On nomme des gens qu'on dit pouvoir contrôler au lieu de gens qui sont compétents ; on appelle cela « nommer mes gens » au lieu d’avoir le souci de nommer des personnes dont les compétences et les expériences peuvent apporter une valeur-ajoutée à la collectivité. Ainsi, le Noir va s'attaquer à celui qui prend des initiatives, seulement par complexe, par jalousie ou simplement dans le seul but d’empêcher, reléguant ainsi au second plan le fait que tirer vers le bas ceux qui prennent des initiatives dans le sens du progrès - au détriment de l'immobilisme -, peut être préjudiciable à la collectivité.
 

Le principe du Noir est donc d'être d'accord avec celui qui ne fait rien comme lui ou qui s'éparpille dans la polémique systématique, en vue de se valoriser. Or, le bon sens voudrait simplement qu'on parle, pour au moins comprendre ce que fait l'autre si on ne peut au plus partager son initiative. Souvent, on préfère ne plus parler avec lui parce qu'on pense qu'il ne veut ou ne peut pas se rallier à la pensée unique ou à des manipulations.
 

Mais quand on a identifié cet état d'esprit ambiant ou on ne dénigre que pour espérer casser les élans, sur la base d'arguments fallacieux ou tendancieux, l'ennemi commun gagne du temps dans sa lancée. Ne croyons en revanche pas que cela dissuade plutôt celui qui a la prise d'initiatives dans les gênes et qui fait bouger des modes de pensées figés si ce n'est des comportements inutilement sectaires.
 

Tirer les compétents vers le bas, voilà ce que sait faire le Noir alors que le Blanc fait le contraire.
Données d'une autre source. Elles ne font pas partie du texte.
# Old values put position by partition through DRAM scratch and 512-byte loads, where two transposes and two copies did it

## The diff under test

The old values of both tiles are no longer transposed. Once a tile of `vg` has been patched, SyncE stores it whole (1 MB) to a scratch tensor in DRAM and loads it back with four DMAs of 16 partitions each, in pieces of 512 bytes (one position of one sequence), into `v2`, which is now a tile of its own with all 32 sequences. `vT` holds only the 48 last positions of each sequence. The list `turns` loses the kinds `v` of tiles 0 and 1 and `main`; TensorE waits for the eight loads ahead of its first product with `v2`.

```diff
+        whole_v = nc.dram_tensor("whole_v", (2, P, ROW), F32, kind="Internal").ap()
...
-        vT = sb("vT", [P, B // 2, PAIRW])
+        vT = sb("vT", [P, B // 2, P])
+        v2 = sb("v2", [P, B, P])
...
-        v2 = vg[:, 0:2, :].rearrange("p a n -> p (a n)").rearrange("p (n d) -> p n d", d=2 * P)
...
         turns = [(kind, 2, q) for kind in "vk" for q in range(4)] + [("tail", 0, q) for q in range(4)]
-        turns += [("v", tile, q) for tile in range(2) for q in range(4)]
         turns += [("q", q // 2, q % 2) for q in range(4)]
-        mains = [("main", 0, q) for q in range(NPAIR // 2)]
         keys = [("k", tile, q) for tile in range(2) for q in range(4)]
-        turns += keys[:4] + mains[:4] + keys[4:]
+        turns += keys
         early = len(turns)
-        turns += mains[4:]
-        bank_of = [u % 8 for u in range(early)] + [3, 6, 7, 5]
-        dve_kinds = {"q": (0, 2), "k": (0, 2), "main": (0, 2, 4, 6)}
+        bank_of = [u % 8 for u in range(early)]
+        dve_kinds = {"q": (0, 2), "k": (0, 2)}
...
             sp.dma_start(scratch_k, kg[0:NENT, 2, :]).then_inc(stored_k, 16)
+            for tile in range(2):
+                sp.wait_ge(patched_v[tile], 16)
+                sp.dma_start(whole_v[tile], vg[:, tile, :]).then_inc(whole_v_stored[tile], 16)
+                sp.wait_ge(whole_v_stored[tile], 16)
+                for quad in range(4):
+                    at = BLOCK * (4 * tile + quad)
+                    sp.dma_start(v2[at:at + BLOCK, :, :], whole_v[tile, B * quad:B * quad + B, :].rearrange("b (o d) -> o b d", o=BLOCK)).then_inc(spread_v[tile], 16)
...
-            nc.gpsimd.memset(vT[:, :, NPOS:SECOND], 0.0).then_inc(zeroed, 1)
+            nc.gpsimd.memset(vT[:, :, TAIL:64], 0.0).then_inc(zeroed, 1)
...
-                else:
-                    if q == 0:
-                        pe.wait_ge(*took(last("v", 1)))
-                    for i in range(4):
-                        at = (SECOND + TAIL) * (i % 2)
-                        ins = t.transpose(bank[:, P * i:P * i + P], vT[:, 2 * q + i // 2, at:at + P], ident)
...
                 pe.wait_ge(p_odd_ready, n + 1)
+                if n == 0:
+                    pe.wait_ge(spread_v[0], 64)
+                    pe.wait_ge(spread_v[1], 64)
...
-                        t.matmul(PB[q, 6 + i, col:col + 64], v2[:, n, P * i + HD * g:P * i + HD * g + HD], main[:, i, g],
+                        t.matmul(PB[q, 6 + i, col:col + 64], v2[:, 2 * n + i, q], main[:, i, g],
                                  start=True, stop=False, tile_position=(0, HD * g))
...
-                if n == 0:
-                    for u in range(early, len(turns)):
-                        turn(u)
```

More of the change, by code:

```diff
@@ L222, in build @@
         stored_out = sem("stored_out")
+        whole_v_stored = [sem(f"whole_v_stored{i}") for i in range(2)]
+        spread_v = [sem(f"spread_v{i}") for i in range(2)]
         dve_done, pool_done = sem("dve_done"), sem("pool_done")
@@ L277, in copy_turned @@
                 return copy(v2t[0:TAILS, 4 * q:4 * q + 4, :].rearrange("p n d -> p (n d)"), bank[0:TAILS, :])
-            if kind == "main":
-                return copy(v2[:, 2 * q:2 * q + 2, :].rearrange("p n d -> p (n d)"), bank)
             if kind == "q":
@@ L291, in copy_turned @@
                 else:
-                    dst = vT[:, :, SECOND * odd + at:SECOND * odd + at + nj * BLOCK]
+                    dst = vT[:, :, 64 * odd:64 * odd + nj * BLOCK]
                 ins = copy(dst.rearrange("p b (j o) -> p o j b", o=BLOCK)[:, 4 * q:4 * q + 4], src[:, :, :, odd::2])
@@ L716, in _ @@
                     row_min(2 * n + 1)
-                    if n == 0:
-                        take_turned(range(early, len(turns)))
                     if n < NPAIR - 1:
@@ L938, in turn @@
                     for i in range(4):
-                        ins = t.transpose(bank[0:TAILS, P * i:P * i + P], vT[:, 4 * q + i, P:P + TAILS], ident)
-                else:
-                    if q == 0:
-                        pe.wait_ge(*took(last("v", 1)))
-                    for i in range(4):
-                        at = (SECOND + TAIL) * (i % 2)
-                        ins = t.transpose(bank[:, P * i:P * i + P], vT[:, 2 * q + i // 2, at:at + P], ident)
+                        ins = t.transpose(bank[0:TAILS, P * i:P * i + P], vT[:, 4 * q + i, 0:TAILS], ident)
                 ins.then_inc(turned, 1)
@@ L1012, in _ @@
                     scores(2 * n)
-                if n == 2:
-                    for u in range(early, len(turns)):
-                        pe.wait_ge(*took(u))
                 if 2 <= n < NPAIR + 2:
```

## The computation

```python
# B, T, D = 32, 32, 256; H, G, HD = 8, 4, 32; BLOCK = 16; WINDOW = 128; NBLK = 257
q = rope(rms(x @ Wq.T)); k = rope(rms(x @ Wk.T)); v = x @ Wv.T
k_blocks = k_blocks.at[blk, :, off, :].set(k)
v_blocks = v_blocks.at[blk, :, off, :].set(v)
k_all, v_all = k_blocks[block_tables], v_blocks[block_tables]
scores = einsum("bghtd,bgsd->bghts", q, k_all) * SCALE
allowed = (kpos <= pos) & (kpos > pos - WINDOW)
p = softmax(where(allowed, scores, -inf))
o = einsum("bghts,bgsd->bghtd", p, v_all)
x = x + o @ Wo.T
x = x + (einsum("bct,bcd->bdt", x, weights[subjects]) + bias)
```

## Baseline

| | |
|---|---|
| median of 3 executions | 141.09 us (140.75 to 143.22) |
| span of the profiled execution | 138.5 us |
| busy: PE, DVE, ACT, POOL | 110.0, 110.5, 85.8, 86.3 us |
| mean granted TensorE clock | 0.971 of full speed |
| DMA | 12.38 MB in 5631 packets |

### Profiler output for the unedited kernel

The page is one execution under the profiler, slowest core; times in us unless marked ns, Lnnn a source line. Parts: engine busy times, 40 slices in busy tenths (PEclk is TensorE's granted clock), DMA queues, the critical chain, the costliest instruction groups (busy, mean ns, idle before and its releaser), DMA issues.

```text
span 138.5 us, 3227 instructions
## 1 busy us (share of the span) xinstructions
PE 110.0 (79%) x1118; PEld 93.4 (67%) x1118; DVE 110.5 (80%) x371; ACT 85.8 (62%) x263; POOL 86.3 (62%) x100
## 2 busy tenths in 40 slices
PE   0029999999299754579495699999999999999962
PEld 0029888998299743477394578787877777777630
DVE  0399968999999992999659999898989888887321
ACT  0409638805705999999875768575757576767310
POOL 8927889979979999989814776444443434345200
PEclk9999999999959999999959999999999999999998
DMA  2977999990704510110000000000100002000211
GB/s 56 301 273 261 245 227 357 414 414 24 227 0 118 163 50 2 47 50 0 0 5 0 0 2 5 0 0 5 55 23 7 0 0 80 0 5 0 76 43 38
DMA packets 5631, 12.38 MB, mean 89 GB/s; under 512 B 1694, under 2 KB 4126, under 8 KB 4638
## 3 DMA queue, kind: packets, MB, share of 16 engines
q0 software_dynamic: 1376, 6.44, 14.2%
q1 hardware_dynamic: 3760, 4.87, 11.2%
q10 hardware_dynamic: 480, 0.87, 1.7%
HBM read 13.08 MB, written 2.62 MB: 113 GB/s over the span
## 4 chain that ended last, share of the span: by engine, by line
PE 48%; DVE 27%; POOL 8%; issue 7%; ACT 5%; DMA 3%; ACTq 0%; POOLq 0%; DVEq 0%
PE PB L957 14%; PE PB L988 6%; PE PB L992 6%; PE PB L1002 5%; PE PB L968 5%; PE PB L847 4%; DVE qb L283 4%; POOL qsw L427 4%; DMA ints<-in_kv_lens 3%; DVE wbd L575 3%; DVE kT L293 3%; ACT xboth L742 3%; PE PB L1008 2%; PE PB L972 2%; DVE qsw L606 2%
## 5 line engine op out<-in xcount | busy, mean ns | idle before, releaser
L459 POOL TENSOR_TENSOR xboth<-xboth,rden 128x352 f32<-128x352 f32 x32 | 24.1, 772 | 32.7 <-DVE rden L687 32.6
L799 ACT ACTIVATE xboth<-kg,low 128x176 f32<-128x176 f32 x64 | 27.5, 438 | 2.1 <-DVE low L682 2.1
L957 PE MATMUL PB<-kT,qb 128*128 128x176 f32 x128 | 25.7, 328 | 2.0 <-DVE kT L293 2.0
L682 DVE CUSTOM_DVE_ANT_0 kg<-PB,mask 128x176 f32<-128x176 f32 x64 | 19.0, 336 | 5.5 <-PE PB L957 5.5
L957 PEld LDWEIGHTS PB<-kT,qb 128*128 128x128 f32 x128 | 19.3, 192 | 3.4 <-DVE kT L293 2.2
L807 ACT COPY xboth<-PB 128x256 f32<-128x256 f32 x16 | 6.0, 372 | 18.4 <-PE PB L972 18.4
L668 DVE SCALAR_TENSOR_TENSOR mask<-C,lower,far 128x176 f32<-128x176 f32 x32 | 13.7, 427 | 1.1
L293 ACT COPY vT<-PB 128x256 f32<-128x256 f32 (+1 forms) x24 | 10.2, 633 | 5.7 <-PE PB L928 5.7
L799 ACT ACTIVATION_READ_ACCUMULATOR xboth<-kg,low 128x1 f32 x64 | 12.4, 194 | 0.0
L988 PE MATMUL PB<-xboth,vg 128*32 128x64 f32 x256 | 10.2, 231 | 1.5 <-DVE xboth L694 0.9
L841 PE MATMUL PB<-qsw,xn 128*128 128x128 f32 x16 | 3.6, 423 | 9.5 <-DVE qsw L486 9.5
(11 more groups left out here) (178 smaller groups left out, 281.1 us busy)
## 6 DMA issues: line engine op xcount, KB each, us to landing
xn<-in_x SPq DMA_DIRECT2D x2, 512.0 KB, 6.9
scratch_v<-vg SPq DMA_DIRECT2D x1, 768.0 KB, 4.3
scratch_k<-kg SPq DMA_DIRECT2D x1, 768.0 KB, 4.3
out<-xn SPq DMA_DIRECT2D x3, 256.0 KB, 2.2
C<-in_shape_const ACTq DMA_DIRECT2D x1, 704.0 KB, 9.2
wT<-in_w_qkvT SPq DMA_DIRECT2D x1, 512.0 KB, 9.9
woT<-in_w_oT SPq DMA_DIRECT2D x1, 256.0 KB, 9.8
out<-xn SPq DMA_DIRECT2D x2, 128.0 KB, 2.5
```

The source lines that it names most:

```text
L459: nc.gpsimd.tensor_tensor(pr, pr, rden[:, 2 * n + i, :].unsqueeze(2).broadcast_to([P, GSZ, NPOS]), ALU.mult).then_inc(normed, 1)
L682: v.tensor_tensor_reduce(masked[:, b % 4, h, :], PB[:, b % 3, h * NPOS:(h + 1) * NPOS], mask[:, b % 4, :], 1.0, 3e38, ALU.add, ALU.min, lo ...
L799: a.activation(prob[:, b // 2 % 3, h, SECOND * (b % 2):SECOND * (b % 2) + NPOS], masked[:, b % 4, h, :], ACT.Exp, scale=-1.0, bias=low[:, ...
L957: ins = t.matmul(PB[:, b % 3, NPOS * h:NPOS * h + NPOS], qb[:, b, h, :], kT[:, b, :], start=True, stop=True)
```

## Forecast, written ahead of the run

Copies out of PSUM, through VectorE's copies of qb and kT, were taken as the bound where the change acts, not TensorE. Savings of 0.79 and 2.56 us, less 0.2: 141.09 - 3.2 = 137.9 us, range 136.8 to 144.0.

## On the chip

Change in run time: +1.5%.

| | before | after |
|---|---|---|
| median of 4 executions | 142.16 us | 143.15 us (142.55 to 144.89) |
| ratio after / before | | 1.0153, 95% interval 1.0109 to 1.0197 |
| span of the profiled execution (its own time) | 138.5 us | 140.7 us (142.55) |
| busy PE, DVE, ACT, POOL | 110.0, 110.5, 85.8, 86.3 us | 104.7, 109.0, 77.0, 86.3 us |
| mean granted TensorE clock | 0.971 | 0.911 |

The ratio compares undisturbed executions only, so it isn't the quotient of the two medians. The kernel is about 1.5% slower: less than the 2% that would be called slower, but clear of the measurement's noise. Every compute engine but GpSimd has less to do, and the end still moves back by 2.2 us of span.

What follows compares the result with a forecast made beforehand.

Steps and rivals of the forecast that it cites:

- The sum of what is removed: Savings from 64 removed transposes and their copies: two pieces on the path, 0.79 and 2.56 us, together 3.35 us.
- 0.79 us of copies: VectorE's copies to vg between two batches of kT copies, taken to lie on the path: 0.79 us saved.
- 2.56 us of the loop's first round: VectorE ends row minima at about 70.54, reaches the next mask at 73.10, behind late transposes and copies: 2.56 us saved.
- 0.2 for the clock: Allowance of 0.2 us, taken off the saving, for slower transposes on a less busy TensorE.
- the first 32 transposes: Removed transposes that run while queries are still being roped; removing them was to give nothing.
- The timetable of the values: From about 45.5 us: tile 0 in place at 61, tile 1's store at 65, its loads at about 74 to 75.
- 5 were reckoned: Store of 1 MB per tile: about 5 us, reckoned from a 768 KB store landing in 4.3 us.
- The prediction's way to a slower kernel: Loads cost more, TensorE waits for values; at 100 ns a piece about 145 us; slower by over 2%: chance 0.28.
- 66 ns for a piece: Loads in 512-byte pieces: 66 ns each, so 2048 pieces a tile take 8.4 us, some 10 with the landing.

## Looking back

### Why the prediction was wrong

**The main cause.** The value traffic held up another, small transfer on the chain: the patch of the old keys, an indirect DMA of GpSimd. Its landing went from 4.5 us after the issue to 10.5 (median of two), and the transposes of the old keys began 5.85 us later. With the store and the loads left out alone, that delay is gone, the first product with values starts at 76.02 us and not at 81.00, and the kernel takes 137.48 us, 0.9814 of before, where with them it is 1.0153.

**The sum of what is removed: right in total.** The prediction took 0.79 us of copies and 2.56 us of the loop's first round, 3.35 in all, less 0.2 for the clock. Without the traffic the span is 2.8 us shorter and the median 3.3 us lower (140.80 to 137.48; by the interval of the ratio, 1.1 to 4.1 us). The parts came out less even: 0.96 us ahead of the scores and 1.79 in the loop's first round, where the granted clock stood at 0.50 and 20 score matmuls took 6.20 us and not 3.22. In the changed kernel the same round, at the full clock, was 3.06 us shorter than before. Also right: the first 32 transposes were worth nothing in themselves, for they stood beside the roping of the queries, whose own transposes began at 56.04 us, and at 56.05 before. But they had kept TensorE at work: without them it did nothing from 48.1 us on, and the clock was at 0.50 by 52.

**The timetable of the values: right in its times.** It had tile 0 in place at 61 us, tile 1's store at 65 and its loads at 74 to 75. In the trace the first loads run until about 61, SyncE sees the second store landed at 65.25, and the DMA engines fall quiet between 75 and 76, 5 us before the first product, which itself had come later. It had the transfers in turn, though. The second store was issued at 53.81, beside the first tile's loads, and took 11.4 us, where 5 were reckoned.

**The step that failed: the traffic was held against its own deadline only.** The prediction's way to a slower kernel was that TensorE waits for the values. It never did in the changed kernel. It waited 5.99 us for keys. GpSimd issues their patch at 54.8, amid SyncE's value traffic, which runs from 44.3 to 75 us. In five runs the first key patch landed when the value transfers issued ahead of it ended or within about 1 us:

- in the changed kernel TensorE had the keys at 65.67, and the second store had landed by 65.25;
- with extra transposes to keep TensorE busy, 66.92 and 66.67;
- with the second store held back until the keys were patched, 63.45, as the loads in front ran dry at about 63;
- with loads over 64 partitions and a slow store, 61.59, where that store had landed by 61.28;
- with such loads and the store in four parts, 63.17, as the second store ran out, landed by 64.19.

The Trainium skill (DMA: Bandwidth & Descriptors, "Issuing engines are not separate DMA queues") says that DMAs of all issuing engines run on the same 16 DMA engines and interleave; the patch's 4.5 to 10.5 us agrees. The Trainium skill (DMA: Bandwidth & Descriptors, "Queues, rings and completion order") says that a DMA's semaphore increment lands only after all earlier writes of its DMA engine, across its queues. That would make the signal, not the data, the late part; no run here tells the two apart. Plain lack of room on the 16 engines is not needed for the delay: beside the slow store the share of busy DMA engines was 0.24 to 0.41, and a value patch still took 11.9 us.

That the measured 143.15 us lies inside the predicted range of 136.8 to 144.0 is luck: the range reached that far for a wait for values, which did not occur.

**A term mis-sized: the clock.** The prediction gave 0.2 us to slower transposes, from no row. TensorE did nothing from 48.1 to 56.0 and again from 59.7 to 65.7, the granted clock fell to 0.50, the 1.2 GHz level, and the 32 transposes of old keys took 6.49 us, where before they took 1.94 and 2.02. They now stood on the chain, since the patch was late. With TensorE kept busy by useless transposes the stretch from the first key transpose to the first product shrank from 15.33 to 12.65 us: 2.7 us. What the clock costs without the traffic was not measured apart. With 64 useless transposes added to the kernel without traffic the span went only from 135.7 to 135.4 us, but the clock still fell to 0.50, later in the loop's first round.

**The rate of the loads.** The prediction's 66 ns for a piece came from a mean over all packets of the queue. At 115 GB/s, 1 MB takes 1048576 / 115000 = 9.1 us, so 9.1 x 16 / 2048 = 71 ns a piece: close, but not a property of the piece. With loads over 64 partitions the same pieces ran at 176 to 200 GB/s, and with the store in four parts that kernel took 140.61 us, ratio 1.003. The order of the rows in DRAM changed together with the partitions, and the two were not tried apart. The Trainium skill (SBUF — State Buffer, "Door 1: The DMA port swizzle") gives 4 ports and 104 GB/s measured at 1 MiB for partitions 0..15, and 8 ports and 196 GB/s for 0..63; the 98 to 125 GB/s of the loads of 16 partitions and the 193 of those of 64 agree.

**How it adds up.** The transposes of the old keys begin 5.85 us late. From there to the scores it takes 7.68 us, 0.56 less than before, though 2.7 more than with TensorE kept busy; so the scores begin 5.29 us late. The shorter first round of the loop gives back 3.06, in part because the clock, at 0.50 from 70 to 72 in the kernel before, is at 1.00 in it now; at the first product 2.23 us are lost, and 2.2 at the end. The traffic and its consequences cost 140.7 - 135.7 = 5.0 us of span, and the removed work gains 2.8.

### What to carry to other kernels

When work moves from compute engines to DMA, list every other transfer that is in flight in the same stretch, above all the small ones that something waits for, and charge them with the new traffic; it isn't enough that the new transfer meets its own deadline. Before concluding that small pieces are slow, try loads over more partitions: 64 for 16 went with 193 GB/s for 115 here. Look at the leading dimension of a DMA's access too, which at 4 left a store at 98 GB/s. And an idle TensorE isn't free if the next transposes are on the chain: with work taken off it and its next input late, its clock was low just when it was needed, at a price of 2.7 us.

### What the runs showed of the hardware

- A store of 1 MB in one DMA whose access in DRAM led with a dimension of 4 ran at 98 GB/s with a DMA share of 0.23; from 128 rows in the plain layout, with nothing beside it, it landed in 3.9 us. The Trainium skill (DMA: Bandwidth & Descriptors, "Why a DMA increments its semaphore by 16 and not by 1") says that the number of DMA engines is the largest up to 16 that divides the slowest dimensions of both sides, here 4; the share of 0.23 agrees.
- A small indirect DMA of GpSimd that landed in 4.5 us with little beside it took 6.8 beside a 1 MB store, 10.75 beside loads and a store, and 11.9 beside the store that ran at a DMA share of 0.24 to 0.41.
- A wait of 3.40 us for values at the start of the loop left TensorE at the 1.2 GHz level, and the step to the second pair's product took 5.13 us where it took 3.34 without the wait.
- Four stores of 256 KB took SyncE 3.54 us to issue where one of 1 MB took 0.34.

J'ai été surpris de constater que cette façon de faire chez les Noirs est partagée parmi ce qu'on espérait être les élites. C'est triste. Mais on peut en rigoler un peu une fois que l'on a compris comment faire avec. Le dommage c'est qu'on met tout sur le compte de l'impérialisme parce qu'on ne veut jamais prendre notre part de responsabilité.
 

On ne sait pas comment ces pollueurs de conscience qui manquent de vigilance là où il en faut, peuvent voir des dangers partout si ce n'est l'affection chronique à une pathologie conspirationniste.

Enfin, au lieu de questionner à chaque instant nos propres pratiques, on préfère pleurnicher parce que l'émotion est populaire. Il faut que ceux qui doivent éclairer le peuple se ressaisisse.